Regarding his speeches, he wanted the reporters to understand that “I don’t write speeches; I do them.”

Huh?

“I do them on the backs of envelopes,” he said, and for a moment you thought you might be about to board a train hurtling toward Gettysburg, but instead he explained the series of events that led to his lifting Neil Kinnock’s speech for his closing argument in the debate.

He said that the day before the debate, he’d realized that “I didn’t have a close.” He said, “Usually what I do, as you’ve observed, is I wait for the debate to go on and see where the debate takes us. So, to make an appropriate close, not some canned thing.” This would seem to obviate the need for coming up with a close, but when he got to Iowa, the need for one was pressing. “So I’m getting in the car, and there’s a young man named David Wilhelm who runs my campaign. And I said, ‘David, I don’t have a close.’ He says, ‘Well, we prepared you seven or eight closes!’ And I said, ‘I don’t agree with any of ’em. They don’t have any feeling to ’em. And he says, ‘Well, why don’t you do what you did on the Kinnock thing; that expresses what you mean.’ And I said, ‘You’re right!’ And I said, ‘Thinking about it—that applies to me!’ And that’s honest to God what happened—we were riding over in the van. And I mean I said that to my—” Here he seems to be getting ready to say “I said that to myself,” but then catches himself. “I mean I said that to him.”

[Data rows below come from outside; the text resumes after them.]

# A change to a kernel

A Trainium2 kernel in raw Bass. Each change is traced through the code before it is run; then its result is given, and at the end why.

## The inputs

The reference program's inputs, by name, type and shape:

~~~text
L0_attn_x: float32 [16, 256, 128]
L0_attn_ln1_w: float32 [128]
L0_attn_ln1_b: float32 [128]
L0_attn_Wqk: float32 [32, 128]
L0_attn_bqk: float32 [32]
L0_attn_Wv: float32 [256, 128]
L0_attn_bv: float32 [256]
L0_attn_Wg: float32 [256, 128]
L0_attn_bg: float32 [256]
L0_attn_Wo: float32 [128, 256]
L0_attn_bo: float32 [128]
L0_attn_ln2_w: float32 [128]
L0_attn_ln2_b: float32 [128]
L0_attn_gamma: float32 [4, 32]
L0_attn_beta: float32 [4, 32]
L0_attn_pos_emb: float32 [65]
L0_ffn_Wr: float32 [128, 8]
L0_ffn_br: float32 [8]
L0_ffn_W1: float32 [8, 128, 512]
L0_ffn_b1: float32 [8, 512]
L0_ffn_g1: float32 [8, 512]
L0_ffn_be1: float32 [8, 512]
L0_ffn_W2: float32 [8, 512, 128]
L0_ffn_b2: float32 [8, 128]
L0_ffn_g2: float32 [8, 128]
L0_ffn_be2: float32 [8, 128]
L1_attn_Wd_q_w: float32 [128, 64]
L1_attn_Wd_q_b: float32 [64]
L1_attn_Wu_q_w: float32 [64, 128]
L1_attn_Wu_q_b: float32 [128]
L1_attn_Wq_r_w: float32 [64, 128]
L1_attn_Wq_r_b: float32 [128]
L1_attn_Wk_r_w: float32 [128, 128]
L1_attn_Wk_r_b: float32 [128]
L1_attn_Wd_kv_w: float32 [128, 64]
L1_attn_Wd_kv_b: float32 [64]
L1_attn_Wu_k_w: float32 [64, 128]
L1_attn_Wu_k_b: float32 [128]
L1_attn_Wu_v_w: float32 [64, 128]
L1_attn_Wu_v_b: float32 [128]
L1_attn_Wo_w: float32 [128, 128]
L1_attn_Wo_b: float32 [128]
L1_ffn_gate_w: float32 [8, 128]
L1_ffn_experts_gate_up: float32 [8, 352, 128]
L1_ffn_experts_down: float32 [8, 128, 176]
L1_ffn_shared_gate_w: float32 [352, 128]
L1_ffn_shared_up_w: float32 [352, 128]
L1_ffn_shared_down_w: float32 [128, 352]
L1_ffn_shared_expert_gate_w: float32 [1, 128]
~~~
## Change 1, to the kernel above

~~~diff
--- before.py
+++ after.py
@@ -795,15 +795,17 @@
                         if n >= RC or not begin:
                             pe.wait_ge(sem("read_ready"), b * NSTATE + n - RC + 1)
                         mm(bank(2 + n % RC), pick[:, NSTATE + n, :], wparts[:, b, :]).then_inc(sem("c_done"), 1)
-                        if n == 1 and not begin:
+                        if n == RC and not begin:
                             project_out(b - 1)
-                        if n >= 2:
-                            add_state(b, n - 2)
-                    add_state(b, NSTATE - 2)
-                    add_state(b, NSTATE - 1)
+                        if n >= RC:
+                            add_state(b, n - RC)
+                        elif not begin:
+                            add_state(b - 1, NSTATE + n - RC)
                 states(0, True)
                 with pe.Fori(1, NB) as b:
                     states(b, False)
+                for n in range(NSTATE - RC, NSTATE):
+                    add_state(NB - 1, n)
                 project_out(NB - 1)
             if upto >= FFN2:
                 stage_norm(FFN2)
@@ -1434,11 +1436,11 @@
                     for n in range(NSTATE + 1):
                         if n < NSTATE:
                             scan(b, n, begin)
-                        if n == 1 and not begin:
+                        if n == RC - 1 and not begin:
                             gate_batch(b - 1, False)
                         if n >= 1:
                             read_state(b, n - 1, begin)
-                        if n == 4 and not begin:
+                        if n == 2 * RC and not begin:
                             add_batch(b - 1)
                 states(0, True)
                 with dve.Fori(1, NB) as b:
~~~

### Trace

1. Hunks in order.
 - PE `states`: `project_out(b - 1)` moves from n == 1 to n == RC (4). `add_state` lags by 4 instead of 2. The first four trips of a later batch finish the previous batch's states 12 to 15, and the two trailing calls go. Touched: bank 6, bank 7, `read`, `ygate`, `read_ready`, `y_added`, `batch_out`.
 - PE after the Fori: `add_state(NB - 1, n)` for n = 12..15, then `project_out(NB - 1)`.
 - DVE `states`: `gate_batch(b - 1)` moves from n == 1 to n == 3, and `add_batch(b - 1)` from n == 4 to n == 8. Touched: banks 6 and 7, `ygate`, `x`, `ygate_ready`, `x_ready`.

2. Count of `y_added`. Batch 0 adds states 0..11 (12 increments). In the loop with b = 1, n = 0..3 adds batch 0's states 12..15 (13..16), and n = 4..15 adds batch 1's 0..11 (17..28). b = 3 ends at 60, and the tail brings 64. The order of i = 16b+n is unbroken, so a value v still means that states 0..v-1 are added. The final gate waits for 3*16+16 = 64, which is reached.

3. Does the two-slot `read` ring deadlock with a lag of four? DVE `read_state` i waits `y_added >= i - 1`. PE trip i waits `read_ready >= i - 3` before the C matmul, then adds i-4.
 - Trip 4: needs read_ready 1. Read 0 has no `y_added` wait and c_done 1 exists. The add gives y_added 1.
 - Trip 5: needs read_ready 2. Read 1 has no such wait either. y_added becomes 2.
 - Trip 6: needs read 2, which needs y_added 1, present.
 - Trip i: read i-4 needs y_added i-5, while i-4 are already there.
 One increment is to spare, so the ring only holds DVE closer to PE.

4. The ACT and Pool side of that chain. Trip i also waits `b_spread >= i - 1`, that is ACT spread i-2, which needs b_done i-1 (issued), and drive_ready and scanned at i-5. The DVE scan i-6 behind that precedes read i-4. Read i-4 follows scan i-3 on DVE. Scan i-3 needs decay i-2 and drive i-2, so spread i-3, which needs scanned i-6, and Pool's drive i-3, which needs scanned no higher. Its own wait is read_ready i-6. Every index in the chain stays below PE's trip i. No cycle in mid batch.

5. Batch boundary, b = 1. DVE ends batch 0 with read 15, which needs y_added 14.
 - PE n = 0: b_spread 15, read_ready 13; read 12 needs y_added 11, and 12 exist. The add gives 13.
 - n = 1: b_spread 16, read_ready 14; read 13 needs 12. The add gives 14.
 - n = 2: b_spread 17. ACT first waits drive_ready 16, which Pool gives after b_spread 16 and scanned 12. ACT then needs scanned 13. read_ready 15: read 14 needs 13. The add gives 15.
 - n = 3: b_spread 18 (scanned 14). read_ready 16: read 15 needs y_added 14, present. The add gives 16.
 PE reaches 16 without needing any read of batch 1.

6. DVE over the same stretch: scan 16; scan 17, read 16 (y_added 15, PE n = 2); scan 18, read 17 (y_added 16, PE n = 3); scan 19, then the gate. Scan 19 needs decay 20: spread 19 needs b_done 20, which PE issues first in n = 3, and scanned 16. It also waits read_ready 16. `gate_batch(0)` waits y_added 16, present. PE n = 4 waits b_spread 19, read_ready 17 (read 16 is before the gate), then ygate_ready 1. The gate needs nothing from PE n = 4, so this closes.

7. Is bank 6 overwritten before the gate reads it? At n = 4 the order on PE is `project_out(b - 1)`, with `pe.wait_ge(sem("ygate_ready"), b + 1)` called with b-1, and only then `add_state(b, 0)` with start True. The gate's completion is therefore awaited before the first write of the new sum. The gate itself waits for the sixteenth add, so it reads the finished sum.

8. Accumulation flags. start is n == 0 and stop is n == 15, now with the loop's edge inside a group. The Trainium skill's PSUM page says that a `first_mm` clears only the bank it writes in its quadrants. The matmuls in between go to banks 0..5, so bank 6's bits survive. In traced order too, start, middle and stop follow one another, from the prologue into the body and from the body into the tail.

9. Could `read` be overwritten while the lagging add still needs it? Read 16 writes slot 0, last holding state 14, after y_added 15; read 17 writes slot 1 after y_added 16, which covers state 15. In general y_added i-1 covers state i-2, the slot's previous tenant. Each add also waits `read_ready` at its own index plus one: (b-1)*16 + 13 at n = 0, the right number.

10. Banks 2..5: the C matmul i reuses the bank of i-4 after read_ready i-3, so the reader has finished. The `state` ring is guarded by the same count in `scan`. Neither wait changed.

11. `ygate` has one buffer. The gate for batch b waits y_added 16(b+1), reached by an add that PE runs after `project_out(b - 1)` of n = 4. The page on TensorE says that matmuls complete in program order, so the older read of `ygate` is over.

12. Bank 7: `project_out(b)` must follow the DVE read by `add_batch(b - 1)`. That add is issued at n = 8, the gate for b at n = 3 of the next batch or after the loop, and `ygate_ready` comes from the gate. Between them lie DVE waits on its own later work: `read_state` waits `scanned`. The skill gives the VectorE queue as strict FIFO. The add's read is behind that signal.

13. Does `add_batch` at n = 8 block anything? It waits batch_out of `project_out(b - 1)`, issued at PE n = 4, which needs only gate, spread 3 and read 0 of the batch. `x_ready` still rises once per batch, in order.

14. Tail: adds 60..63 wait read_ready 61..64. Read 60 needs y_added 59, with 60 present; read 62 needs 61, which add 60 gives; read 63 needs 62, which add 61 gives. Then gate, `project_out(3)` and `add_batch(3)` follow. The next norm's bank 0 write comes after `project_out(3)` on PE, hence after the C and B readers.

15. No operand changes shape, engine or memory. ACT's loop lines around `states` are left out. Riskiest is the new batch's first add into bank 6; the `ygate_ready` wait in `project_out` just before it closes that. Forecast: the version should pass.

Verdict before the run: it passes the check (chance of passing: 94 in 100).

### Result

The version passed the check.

It is at this point that we get the full Biden, because he turns to the side and asks an aide, “Was he in the van?” There’s a beat, presumably long enough for some panicked underling to mime Fuck if I know! And then Biden says, “I think he was.”

The entire point of this illustration is to tell us about a particular conversation with a particular person in a particular van, and a sentence later he tells us he doesn’t know if that person was even in the van. But God love him, he kind of sells it.

Much of the criticism lately of President Biden’s apparent senescence is based on something that happens to many old people: Age is determined to be the cause of some peculiar habit of behavior or thought, when in fact that habit has been with the person throughout his life. A lot of what people are calling the “gaffes” of old age are just Joe Biden. He’s a bullshitter, a teller of tall tales. His method has always been to give informal speeches that are discursive, anecdote-laden, in which the editing process takes place in real time. His classic move is to turn a forensic intelligence on the unimportant part of a situation and then to gloss over—or skip entirely—the main point. Barack Obama is said to have observed that it’s impossible to overestimate Joe Biden’s ability to fuck things up, and in large part that has to do with the endless, improvisational talking. But that gabbing is also the reason he was so effective at getting people to consider changing their votes when he was a senator and then the vice president. He doesn’t use verbal communication as a means of transmitting facts. He uses it to bond with someone. Talking is a kind of lubricant, easing people along to a new point of view—at the very, very least, you know that if you agree to change your vote, he might stop talking. He doesn’t hold grudges, he doesn’t shit-talk, and he tends to see the best in others.

It’s just that, as he ages, the whole system is slowing down, and his ability to bounce his way through gaffes and to revise stories in the midst of telling them (“Was he in the van? I think he was”) is diminishing. In the 1987 press conference, you can watch him remember that Anwar Sadat is dead halfway through saying the words “Anwar Sadat,” but he finesses it and keeps on rolling.

If Joe Biden had been the nominee in 2016 instead of Hillary Clinton, Trump would never have been elected. People didn’t hate Joe Biden back then. But now, for a dozen reasons—many of them not his fault—regard for him has plummeted.  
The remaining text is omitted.